The Johns Hopkins Hospital

Kenneth Stoller, M.D., and the Broadway Center for Addiction Team

Kenneth Stoller, psychiatrist
Broadway Center for Addiction Team

With a stray bullet hole above one of its front windows, the Johns Hopkins Broadway Center for Addiction stands on the front lines of the opioid epidemic. Multiple medical and psychosocial comorbidities burden those who come to the BCA. The heart of the successful BCA treatment model is the service provided by its very experienced and dedicated clinical staff, some of whom have worked at BCA for over 20 years.

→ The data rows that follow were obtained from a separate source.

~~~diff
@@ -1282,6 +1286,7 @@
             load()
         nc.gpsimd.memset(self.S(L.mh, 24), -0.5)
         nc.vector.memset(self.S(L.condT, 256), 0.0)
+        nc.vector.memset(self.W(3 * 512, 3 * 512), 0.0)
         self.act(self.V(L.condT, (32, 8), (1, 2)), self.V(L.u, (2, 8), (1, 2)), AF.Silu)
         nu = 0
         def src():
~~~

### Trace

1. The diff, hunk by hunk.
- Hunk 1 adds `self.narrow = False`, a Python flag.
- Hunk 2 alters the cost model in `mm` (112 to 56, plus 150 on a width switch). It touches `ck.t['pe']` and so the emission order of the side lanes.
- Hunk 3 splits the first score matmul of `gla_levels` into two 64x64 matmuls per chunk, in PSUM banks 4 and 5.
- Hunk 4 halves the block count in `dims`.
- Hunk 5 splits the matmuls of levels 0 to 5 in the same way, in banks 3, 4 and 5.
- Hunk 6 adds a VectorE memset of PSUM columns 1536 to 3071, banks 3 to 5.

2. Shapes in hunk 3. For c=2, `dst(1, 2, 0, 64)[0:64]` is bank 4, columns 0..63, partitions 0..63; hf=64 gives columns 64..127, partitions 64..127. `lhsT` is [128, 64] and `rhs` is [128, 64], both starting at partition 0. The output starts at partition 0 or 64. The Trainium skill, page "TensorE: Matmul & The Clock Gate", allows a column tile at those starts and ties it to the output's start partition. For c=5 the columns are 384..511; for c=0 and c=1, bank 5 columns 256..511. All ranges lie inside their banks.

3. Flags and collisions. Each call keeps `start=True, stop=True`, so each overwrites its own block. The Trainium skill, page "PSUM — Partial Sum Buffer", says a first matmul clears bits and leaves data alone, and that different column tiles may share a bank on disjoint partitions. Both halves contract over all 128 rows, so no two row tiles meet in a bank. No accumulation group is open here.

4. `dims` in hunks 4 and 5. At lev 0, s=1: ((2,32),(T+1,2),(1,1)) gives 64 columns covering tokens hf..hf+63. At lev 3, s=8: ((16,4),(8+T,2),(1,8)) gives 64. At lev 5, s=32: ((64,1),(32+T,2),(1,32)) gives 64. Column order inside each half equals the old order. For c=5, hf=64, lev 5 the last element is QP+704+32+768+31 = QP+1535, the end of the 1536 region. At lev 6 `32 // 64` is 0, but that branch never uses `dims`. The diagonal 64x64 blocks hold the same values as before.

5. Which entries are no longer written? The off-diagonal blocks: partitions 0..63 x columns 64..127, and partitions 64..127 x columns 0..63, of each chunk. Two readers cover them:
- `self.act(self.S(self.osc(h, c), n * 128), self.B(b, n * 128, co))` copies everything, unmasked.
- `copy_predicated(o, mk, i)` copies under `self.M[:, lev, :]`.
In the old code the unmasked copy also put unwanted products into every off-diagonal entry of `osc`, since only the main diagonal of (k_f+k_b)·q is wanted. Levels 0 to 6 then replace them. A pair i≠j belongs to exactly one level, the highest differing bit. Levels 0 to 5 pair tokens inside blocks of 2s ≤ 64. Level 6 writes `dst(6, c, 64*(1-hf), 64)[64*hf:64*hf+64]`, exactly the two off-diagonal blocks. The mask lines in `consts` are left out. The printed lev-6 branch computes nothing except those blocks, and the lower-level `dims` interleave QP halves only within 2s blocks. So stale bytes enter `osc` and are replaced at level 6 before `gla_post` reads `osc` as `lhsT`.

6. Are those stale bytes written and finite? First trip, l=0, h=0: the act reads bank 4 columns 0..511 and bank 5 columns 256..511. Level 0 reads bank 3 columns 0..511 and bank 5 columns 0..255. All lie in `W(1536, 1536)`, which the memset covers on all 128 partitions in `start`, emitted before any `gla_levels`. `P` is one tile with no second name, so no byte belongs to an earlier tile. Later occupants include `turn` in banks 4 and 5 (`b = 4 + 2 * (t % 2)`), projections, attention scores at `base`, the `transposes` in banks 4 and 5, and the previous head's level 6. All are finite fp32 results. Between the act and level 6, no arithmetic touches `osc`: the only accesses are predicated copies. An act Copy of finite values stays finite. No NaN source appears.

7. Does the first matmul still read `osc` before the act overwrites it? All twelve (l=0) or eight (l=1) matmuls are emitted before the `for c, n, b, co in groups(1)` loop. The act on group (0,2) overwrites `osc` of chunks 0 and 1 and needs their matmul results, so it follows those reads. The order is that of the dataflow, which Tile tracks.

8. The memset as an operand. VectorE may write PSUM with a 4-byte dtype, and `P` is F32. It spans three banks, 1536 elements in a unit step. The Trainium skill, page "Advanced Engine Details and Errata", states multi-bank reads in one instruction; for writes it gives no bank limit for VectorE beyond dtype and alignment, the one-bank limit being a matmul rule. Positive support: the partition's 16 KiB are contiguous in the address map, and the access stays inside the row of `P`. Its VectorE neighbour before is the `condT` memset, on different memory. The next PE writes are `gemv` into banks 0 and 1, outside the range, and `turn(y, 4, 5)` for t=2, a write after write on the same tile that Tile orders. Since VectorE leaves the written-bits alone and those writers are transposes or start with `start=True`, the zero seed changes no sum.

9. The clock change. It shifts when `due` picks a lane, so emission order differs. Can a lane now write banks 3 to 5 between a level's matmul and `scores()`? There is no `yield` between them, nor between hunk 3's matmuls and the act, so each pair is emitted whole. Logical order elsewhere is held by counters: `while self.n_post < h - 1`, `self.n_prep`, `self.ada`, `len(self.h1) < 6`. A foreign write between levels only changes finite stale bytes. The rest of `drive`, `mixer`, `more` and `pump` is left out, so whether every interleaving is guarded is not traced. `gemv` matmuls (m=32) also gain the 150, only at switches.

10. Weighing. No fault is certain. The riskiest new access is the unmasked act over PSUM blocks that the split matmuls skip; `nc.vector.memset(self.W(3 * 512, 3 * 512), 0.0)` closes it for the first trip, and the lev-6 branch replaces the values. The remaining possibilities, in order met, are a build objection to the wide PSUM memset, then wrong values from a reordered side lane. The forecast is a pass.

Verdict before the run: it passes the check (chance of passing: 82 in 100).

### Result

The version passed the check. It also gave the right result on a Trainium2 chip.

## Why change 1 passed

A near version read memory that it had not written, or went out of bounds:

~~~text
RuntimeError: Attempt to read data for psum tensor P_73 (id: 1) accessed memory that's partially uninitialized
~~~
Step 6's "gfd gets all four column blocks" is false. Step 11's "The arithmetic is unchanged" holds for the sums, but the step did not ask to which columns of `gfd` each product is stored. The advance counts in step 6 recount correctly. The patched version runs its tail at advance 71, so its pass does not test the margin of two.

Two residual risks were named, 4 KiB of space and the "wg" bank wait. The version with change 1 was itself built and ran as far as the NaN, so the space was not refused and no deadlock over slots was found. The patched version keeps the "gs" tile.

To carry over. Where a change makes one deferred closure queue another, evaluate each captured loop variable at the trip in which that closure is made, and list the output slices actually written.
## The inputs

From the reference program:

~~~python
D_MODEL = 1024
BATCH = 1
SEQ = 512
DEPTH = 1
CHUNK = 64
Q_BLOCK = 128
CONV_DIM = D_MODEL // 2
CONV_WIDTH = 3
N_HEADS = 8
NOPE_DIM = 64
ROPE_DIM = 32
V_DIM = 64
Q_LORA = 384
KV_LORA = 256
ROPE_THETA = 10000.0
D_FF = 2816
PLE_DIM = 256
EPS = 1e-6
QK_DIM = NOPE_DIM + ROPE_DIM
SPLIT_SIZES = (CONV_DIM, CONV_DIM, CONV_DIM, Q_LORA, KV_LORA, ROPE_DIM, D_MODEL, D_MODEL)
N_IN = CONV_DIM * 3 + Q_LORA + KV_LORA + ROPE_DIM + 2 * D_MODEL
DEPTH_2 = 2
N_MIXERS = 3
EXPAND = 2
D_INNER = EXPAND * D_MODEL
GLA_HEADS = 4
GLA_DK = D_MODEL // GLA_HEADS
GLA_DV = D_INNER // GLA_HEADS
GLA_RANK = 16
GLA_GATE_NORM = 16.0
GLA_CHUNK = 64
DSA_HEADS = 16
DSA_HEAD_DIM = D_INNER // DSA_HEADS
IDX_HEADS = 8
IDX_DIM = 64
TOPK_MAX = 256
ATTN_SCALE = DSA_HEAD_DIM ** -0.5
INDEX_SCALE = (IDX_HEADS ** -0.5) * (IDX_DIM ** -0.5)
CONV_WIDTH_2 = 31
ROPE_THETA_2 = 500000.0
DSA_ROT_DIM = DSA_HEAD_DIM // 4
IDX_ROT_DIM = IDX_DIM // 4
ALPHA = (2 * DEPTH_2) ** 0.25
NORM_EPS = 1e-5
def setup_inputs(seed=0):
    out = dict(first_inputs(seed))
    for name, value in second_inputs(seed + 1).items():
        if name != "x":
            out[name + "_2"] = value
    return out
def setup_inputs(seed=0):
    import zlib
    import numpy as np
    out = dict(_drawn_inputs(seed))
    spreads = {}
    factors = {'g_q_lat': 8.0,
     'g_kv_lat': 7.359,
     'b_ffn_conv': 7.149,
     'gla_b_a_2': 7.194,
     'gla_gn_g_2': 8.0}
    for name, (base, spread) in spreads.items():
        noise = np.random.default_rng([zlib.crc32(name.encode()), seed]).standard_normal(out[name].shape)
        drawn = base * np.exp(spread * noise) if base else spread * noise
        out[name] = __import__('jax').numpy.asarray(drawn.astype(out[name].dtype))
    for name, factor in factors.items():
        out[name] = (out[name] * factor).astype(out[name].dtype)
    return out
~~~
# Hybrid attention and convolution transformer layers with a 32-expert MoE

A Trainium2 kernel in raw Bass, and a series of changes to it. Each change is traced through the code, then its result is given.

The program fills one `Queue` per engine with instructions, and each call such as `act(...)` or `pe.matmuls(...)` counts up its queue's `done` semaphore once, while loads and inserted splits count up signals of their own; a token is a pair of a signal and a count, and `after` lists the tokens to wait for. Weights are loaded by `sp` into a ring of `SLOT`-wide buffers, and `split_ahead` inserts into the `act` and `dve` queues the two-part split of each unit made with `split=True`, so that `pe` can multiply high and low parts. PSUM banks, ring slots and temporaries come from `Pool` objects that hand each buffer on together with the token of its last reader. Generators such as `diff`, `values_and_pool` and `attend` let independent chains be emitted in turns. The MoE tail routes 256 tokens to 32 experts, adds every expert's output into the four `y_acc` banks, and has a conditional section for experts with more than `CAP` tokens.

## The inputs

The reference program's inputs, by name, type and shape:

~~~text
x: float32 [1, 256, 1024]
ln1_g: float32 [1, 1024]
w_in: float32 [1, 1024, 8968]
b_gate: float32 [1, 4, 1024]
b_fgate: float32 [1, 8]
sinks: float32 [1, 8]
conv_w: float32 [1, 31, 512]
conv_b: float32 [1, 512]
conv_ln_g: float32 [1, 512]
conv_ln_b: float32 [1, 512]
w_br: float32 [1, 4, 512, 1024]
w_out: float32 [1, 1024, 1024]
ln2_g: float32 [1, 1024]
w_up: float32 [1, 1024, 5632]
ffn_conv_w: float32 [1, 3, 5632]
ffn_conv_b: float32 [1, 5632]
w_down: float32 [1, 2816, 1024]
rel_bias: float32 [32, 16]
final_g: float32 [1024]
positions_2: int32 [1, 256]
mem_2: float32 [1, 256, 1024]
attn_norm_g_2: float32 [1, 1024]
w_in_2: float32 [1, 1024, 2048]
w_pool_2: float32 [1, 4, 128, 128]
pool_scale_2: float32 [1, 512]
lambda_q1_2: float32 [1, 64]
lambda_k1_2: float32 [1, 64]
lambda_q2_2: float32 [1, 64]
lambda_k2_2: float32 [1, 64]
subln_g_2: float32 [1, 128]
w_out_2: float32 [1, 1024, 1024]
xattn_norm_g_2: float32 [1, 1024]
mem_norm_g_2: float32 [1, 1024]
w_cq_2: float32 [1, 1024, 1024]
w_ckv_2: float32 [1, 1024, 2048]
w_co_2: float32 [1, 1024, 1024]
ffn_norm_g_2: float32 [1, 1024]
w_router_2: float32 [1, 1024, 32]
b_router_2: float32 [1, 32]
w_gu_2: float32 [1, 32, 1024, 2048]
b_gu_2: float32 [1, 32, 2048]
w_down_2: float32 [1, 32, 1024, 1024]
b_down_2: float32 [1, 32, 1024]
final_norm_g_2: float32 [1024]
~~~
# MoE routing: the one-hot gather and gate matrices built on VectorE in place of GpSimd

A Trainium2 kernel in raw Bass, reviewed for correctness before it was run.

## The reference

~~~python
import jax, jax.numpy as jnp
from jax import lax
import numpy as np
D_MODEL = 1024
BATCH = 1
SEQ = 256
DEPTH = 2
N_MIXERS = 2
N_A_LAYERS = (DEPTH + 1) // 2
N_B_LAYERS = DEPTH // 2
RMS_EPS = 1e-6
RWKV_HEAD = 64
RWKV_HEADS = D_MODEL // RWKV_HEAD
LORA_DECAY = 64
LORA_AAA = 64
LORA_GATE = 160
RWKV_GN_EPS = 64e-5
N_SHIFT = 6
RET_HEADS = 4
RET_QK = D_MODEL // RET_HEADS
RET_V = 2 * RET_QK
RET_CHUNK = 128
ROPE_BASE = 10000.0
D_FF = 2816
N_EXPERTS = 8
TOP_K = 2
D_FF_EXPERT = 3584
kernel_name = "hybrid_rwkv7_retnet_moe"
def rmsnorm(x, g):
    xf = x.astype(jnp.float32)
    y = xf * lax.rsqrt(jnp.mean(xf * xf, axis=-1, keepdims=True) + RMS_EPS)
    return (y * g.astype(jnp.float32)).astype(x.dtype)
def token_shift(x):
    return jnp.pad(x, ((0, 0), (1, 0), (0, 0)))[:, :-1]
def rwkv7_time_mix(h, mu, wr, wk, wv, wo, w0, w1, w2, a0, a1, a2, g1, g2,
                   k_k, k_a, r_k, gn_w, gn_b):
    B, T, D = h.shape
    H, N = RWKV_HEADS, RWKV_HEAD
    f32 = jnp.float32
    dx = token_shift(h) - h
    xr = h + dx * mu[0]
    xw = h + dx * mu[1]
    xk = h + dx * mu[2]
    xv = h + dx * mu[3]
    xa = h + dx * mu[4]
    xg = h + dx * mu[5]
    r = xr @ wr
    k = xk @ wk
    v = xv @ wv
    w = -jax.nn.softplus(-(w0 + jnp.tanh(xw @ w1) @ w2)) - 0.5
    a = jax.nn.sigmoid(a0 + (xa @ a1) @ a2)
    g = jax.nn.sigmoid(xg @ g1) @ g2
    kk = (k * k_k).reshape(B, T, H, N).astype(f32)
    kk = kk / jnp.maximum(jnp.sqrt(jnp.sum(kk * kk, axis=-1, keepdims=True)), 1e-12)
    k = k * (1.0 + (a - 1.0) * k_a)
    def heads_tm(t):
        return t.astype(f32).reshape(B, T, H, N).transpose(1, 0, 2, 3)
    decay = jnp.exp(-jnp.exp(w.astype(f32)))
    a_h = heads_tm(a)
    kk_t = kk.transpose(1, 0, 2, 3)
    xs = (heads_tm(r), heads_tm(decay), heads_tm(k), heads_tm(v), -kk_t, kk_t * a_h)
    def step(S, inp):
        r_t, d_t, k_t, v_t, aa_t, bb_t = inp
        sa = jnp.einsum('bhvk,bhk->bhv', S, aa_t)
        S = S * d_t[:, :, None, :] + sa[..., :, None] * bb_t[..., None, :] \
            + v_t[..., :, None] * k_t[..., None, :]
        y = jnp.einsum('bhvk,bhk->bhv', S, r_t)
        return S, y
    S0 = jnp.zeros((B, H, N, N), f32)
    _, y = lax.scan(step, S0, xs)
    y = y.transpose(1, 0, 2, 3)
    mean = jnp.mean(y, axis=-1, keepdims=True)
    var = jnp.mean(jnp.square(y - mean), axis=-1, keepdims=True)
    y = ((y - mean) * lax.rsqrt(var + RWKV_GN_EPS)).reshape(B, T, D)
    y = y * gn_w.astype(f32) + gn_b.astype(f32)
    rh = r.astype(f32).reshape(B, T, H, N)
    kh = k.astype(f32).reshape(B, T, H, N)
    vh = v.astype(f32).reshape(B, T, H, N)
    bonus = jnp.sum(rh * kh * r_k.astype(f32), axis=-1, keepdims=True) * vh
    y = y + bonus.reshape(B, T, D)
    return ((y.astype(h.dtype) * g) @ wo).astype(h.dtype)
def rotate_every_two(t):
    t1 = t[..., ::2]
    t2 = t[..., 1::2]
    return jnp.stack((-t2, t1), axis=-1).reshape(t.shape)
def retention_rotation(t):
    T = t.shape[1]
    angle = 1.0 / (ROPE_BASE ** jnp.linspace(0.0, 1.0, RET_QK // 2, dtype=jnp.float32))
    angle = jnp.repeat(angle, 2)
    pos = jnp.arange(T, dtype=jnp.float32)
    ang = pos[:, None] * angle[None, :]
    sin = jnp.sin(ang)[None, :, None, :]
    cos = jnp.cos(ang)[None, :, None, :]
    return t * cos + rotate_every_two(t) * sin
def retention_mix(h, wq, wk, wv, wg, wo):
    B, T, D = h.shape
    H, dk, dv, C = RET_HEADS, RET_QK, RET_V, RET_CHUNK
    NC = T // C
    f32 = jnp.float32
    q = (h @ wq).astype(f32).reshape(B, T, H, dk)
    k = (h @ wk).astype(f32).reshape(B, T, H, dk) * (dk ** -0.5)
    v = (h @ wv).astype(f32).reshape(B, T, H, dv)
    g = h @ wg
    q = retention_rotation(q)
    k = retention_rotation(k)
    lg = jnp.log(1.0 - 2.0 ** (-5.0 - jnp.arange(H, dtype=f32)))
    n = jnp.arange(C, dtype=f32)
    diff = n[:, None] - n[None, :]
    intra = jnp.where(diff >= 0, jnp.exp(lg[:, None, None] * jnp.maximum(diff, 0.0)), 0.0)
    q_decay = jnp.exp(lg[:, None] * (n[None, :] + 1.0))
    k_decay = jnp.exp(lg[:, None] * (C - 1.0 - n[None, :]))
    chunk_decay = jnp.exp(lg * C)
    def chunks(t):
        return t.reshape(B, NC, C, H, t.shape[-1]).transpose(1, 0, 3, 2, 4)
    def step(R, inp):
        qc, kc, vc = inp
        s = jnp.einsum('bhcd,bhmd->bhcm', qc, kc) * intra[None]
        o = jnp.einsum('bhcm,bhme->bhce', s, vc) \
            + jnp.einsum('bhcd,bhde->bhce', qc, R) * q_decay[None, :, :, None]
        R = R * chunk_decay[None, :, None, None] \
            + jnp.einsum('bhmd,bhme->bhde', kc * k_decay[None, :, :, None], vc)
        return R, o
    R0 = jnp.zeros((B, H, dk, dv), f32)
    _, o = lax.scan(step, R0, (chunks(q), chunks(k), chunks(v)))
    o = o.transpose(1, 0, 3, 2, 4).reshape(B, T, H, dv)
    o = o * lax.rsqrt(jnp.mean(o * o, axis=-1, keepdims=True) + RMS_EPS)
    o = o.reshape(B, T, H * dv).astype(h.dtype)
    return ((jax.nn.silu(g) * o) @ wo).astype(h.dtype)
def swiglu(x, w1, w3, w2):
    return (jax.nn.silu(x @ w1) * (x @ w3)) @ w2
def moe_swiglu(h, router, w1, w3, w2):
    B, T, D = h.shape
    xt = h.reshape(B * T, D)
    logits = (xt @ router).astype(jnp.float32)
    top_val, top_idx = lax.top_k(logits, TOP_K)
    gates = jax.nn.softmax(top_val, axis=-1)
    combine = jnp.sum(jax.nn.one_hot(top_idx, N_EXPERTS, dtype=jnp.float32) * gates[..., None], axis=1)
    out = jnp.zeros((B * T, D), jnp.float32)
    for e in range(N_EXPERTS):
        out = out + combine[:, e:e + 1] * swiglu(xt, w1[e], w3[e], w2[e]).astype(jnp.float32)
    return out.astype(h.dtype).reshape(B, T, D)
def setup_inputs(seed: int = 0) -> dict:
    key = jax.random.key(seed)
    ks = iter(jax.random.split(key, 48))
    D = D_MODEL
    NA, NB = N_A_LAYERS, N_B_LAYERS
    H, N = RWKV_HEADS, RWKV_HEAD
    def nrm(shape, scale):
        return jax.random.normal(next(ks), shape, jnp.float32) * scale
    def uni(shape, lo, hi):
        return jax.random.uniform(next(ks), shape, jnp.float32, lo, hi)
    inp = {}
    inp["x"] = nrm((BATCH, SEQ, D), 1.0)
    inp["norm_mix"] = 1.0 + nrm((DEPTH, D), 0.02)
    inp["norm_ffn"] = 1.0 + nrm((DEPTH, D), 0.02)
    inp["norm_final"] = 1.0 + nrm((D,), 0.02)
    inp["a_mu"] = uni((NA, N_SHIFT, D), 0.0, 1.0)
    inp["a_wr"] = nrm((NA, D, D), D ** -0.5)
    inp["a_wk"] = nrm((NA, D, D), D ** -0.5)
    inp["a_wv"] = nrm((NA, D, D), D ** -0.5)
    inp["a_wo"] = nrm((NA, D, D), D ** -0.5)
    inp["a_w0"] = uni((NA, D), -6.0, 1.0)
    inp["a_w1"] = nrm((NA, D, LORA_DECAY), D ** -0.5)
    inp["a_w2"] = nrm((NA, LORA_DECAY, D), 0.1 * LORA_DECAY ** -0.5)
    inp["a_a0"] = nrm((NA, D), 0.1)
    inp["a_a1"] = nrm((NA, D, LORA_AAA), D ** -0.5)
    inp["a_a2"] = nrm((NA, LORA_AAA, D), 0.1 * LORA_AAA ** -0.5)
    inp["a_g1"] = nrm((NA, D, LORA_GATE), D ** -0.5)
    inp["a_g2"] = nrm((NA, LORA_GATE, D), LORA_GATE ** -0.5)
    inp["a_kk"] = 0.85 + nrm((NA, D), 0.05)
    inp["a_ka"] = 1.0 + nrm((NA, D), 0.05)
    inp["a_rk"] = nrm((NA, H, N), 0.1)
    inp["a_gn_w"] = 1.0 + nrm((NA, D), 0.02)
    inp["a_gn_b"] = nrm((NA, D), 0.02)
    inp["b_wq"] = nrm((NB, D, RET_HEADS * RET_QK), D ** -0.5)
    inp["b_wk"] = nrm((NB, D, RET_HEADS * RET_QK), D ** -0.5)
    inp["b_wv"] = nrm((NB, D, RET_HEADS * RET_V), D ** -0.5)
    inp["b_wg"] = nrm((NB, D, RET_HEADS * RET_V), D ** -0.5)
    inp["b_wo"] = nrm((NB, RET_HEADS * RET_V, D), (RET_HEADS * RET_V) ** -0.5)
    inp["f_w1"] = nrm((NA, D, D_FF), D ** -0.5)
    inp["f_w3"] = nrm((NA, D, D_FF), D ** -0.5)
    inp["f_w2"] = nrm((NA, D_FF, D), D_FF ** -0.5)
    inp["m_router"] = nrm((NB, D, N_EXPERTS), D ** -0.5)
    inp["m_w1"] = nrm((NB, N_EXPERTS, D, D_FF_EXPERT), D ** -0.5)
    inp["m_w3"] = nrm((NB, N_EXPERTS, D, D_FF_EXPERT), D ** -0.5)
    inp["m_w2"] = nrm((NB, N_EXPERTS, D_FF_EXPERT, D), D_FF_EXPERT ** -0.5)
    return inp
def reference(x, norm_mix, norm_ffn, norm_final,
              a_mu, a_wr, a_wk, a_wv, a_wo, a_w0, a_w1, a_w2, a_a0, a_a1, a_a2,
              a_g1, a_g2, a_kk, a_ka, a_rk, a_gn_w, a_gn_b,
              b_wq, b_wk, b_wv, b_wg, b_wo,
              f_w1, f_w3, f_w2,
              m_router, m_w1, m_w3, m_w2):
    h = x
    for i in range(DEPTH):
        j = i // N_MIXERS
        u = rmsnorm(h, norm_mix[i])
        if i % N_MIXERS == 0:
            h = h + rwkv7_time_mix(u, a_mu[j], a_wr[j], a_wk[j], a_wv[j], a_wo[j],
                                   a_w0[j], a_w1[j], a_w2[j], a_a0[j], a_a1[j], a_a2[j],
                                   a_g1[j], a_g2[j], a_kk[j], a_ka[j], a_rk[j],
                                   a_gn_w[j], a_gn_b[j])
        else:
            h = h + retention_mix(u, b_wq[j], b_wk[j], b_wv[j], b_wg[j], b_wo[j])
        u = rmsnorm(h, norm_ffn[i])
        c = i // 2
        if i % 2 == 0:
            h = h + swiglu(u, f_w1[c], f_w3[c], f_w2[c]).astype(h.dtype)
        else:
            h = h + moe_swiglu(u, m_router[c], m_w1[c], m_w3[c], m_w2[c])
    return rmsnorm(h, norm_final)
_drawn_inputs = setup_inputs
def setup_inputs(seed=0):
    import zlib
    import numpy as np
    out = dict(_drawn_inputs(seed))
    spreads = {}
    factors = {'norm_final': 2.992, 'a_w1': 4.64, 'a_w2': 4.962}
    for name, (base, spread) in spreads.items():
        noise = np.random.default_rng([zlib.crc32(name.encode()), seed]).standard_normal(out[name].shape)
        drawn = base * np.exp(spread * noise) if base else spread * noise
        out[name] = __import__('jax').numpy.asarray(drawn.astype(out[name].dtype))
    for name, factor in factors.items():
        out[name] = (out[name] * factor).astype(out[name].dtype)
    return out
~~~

The Johns Hopkins Hospital

Anika Alvanzo, M.D., and the SUDS Team

The Johns Hopkins Hospital Substance Use Disorders Service provides patient-centered care to individuals struggling with addiction during hospitalization and seeks to provide education to health care professionals. The program receives over 1,200 referrals yearly and provides key services to support recovery including counseling, referrals and medication-management plans.

Sibley Memorial Hospital

Jennifer Knittig, R.N., and the Stroke Team

The award-winning stroke team at Sibley Memorial attributes its success to open communication, which includes regular feedback to all team members with an emphasis on improving quality. Additionally, Jennifer Knittig leads efforts to provide mandatory stroke education to nurses across the organization. This has created a culture of learning and understanding across Sibley and has led to broad engagement in stroke-related initiatives.

Suburban Hospital

Anitha Chetty, M.D., Kadia Williams, M.D., Eunice D’Agostine, R.N., and Courtney Cornell, R.N.

Anitha Chetty, internist

Successful multidisciplinary rounds (MDR) require its leadership to define roles and responsibilities and ensure that the MDR team starts and ends on time, meets the needs of the care team and communicates well with the patient and family care partners. These team members were instrumental in creating and implementing MDR on two units. Patient experience scores have shown significant improvement, indicating that the rounds are useful to our patients and the care team.